A l'heure où toute la classe politique, ou presque, se convertit à l'écologie, il n'est pas inutile de quantifier un peu les défis. C'est ce qu'a fait Nicholas Stern, dans une publication intitulée A blueprint for a safer planet qui reprend pour un public élargi les analyses et les conclusions de son rapport au gouvernement britannique sur le changement climatique, rapport qui fait autorité aux côtés des travaux du GIEC (groupe d'experts intergouvernemental sur le climat), prix nobel de la paix 2007.

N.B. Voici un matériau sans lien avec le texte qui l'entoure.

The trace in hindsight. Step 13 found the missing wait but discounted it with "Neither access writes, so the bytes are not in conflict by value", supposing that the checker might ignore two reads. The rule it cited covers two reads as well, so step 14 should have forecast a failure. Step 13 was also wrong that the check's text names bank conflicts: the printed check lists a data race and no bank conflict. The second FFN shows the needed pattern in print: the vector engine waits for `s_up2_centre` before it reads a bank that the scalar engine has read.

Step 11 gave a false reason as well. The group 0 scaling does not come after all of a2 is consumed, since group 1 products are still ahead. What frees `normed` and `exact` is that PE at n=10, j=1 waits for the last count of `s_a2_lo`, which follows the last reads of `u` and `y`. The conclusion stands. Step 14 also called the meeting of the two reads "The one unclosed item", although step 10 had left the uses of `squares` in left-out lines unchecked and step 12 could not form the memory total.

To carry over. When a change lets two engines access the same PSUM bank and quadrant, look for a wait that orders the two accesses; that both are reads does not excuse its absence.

Nicholas Stern a été économiste en chef à la Banque mondiale et est également l'auteur d'un rapport sur l'Afrique à l'attention du G8 de Greenagles en 2005. Il considère à juste titre que l'humanité est confrontée à deux défis majeurs : la lutte contre la pauvreté et le changement climatique et qu'apporter une solution à l'un c'est aussi apporter une solution à l'autre.

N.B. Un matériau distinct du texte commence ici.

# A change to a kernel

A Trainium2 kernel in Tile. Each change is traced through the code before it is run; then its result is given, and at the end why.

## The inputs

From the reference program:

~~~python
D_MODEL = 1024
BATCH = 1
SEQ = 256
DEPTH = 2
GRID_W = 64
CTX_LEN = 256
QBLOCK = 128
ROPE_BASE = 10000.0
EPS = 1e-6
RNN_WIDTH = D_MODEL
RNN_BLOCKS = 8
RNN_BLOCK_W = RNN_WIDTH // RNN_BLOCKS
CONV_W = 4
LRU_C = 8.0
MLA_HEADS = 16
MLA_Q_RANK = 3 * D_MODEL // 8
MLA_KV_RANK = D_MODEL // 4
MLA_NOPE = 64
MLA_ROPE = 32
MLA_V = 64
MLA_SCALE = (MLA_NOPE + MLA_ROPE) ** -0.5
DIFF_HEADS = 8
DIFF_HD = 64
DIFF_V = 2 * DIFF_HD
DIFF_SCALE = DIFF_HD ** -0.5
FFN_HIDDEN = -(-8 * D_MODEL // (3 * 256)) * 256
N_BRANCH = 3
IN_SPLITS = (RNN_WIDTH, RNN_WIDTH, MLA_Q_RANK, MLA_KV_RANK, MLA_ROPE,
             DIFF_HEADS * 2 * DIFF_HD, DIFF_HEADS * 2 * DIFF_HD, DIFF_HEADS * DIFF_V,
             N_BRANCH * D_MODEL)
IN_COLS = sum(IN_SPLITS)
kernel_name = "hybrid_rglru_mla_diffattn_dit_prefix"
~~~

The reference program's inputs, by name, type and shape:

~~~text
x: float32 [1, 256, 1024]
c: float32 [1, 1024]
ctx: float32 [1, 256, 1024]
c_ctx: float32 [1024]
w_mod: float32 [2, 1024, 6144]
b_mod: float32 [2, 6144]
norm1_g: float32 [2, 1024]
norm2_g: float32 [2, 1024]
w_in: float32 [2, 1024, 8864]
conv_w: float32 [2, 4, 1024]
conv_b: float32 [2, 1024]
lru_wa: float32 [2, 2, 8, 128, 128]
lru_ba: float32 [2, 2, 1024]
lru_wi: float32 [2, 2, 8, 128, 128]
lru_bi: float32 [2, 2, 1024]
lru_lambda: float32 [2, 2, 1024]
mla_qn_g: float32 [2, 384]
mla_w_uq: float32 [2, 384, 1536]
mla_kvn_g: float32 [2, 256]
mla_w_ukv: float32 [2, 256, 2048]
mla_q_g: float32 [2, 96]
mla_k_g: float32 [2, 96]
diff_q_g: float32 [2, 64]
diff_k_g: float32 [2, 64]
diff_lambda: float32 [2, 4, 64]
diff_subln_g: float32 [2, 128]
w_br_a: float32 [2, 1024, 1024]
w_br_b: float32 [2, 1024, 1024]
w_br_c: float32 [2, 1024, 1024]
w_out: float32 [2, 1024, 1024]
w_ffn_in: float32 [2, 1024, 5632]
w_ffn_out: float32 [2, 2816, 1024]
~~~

Que disent les chiffres? La concentration des gaz à effet de serre se mesure en ppm (parties par millions). Actuellement, la concentration de CO2e, c'est à dire le CO2 et les autres gaz à effet de serre équivalents est évaluée à 430 ppm, soit 430 molécules de CO2e pour un million de molécules d'air. En 1850, cette concentration était de 285 ppm environ.

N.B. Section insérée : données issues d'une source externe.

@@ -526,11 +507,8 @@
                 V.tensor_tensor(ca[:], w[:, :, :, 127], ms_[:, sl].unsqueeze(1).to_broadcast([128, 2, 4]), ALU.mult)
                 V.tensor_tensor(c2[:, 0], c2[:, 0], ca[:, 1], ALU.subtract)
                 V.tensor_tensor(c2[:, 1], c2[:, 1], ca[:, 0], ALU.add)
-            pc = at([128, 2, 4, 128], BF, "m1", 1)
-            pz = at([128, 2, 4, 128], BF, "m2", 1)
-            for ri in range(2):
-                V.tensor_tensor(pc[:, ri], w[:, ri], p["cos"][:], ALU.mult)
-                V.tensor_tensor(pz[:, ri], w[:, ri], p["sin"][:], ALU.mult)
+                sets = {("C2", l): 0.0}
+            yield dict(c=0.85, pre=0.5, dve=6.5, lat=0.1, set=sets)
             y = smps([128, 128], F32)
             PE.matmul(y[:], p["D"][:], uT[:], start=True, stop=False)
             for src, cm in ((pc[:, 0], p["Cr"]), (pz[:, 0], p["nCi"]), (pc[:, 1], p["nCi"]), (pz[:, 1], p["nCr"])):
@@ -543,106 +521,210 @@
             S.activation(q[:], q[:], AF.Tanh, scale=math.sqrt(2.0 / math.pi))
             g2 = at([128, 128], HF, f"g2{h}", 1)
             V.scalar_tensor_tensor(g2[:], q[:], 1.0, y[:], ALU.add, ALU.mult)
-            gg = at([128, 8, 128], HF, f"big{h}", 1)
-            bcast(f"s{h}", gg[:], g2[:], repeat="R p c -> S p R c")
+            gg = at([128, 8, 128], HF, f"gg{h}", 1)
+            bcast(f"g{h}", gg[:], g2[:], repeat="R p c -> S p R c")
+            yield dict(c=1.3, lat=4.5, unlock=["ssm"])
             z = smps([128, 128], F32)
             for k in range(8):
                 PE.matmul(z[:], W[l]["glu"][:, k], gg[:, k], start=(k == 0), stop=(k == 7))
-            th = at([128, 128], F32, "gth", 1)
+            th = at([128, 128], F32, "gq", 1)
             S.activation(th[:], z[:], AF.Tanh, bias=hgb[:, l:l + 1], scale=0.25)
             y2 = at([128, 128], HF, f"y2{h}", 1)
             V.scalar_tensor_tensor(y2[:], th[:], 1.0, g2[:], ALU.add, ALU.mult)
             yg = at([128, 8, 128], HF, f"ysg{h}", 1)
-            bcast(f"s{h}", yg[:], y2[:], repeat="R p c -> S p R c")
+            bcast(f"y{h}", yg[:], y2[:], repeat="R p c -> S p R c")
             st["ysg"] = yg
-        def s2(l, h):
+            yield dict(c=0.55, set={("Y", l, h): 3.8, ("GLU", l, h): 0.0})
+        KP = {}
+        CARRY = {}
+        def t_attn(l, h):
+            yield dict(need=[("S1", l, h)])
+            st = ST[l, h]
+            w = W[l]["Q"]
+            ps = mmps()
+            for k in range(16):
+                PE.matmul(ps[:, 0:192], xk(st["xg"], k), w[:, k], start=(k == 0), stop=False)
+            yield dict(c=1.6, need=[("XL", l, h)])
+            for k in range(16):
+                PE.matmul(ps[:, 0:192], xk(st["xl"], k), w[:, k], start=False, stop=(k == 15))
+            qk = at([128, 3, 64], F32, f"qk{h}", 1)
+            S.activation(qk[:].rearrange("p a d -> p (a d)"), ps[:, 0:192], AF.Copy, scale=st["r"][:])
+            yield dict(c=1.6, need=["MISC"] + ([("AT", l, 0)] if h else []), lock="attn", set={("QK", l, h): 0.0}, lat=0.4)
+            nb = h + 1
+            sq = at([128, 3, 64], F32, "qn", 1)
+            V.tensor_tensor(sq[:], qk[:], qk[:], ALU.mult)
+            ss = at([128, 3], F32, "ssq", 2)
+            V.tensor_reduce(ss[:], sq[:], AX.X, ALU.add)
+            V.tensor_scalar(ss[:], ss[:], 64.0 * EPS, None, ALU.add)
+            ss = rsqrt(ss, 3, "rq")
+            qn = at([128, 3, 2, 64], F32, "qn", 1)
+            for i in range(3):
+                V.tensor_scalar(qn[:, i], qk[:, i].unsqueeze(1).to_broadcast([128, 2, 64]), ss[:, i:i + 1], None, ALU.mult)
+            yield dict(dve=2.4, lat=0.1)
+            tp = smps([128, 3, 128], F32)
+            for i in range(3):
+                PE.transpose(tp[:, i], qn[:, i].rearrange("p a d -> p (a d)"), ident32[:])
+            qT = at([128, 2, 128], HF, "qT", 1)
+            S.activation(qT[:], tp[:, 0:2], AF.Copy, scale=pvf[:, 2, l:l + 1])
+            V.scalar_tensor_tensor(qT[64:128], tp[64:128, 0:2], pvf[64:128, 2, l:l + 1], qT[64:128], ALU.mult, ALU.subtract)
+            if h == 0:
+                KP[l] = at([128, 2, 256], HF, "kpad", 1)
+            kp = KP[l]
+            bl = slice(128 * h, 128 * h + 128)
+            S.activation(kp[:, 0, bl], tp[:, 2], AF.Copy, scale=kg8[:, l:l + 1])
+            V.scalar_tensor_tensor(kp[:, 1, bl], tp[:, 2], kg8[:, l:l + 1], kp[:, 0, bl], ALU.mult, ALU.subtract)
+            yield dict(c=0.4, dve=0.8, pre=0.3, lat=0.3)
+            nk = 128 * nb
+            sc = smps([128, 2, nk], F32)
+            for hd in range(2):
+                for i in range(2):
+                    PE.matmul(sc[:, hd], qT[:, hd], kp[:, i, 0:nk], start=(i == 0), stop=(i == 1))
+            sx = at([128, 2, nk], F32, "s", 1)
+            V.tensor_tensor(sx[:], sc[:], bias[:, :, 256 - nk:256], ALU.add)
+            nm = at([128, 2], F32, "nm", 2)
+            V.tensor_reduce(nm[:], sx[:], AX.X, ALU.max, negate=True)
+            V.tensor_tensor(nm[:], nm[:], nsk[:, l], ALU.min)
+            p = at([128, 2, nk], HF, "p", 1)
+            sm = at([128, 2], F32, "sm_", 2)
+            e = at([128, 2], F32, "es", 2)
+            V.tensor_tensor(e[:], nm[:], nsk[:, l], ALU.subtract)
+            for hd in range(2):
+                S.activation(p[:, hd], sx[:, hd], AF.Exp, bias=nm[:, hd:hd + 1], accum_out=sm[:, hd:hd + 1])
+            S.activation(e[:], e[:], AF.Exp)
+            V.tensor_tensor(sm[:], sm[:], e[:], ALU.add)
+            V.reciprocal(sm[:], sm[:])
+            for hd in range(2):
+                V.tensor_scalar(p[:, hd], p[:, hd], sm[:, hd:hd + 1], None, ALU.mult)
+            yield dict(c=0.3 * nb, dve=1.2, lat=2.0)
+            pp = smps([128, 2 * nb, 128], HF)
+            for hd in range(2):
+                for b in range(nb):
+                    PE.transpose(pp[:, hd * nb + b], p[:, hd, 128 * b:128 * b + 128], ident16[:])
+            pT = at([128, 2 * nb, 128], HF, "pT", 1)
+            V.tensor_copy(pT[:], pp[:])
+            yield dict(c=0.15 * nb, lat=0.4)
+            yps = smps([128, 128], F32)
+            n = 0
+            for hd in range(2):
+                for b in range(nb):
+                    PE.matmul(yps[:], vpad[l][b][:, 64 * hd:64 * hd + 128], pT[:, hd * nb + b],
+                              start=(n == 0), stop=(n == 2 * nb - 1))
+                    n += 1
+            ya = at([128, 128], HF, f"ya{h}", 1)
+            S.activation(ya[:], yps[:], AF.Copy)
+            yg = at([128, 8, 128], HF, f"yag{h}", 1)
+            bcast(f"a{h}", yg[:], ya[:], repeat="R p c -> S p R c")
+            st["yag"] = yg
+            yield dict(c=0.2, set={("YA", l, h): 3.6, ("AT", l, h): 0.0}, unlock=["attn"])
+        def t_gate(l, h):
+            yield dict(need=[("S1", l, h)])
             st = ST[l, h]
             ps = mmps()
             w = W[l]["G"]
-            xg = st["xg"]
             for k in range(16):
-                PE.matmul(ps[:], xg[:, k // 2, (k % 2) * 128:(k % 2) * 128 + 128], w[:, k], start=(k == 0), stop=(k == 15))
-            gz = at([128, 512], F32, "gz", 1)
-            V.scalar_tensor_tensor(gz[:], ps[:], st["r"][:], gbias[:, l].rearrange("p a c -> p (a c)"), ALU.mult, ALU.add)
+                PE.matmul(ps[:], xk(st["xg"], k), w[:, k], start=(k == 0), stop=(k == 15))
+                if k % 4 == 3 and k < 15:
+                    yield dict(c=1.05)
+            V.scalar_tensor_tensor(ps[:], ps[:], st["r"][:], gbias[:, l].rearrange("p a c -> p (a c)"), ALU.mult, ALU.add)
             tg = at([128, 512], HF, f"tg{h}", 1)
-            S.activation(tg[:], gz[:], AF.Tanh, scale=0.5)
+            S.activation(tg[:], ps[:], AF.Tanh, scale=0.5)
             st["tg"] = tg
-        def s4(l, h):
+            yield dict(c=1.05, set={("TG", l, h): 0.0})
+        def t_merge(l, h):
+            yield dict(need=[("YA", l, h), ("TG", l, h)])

Aujourd'hui, le consensus est que sans changer nos comportements nous serons autour de 750 ppm en 2100. A ce niveau, la probalité d'une élévation de la température moyenne du globe de 2 degrés serait de 100%, de 4 degrés de 82 % de 5 degrés de 47 %, de 6 degrés de 22%.
Si, au contraire, on parvient à limiter durablement la concentraton de gaz à effet de serre à 500 ppm, la probabilité d'une élévation de la température de deux degrés est encore de 78 %, mais celle d'une hausse de 3 degrés tombe à 18 %.
Certes l'homme a déjà survécu à d'importants changements climatiques, mais à quels coûts? La grotte Cosquer, près de Marseille, habitée il y a 20000 ans, au moment de la dernière glaciation, et qui se situe à 140 mètres sous le niveau actuel de la mer, donne une idée de l'ampleur des conséquences que peuvent avoir les changements importants de température.
D'où l'enjeu de la prochaine conférence de Copenhagen fin décembre pour trouver une suite au protocole de Kyoto.
Nicholas Stern expose très bien les enjeux et les solutions en termes de réduction des émissions et d'adaptation au changement climatique. L'enjeu est de trouver un accord global entre les individus, les entreprises, les Etats, les pays développés, les pays émergents, les Etats-Unis, l'Union européenne, la Chine... où chacun trouve son compte afin de contribuer à sa mise en oeuvre. Dans ce domaine il n'y a pas de frontière, le climat est un bien public global et il faut trouver une réponse, un deal et un leadership global.
Les solutions existent : il faut mettre en oeuvre toutes les technologies disponibles, en faire émerger de nouvelles, pour promouvoir une croissance peu consommatrice en énergie et en carbone : nucléaire, captage et stockage du CO2, énergies renouvelables, économies d'énergies, aide aux pays émergents pour revenir sur la déforestation... Il y a là en pleine crise économique mondiale les éléments d'une relance globale pour une croissance soutenable à long terme. Ces investissements doivent jouer le rôle dévolu depuis la révolution industrielle au chemin de fer, à l'électricité, à l'automobile, aux nouvelles technologies. Taxes, marchés de droits à polluer, règlementations : tous les outils de la politique économique doivent être mobilisés pour orienter les décisions des acteurs économiques et pallier cette gigantestque défaillance du marché qui ne prend pas en compte dans les prix d'aujourd'hui les coûts du changement climatique de demain
A nos dirigeants d'exercer leur rôle de leader, de voir à long terme, à nous de les y contraindre!